Retired chief investment officer and former NYSE firm partner with 50 plus years experience in field as analyst / economist, portfolio manager / trader, and CIO who has superb track record with multi $billion equities and fixed income portfolios. Advanced degrees, CFA. Having done much professional writing as a young guy, I now have a cryptic style. 40 years down on and around The Street confirms: CAVEAT EMPTOR IN SPADES !!!

Friday, February 27, 2009

Stock Market -- Earnings & Long Term

It appears that the 12 month operating earnings of the SP 500
could well fall 50% or more peak-to-trough in this cycle.
Specifically, net per share could fall from an all time high of more
than $91- to $45- or less by later this year.
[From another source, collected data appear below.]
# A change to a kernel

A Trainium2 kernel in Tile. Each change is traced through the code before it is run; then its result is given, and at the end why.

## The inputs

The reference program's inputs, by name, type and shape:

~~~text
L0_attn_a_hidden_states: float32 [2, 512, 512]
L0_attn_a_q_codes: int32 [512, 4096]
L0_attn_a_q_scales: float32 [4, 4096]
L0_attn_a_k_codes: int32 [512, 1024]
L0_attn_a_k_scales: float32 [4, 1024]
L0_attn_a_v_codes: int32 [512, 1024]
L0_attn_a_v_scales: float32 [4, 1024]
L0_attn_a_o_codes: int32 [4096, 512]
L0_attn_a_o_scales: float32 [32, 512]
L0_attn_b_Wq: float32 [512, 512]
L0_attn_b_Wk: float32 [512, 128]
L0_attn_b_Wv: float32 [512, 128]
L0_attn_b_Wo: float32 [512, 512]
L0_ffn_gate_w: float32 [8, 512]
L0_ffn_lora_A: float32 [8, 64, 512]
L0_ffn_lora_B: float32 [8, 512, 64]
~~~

The post WW1 era and
Great Depression saw larger declines, but the present downtrend
is as bad as it gets short of economic catastrophe.

As you might imagine, steep declines of corporate profits are followed
by strong advances once the economy turns positive. Even so, with
a decline of 50% in net per share, experience shows it could take
5-6 years to recoup and see earnings move to new highs. This
observation suggests that the recent $91- peak might not be topped
until 2014-15.

I do keep a model of the SP 500 based on very long term net per
share growth of 6.45% and a p/e based on both a long view simple
average of this ratio plus one based off long run inflation. Trend
or "normalized" eps for 2009 is about $75- and the p/e ratio is
set at 16.0 - 16.5x. The model value thus has the "500" at 1200 -
1238. Thus the market, now in the mid-700s, is very reasonable
against the long term framework. But, to be realistic, it could well
take several years to see reported "500" eps back up to $75-. Thus,
you need to take the model's output as a measure of value and not
a shorter term price target. But, you also have to recognize that
development of a cyclical bull market in the wake of a very deep
decline of earnings can easily double the price low within 4-5 years.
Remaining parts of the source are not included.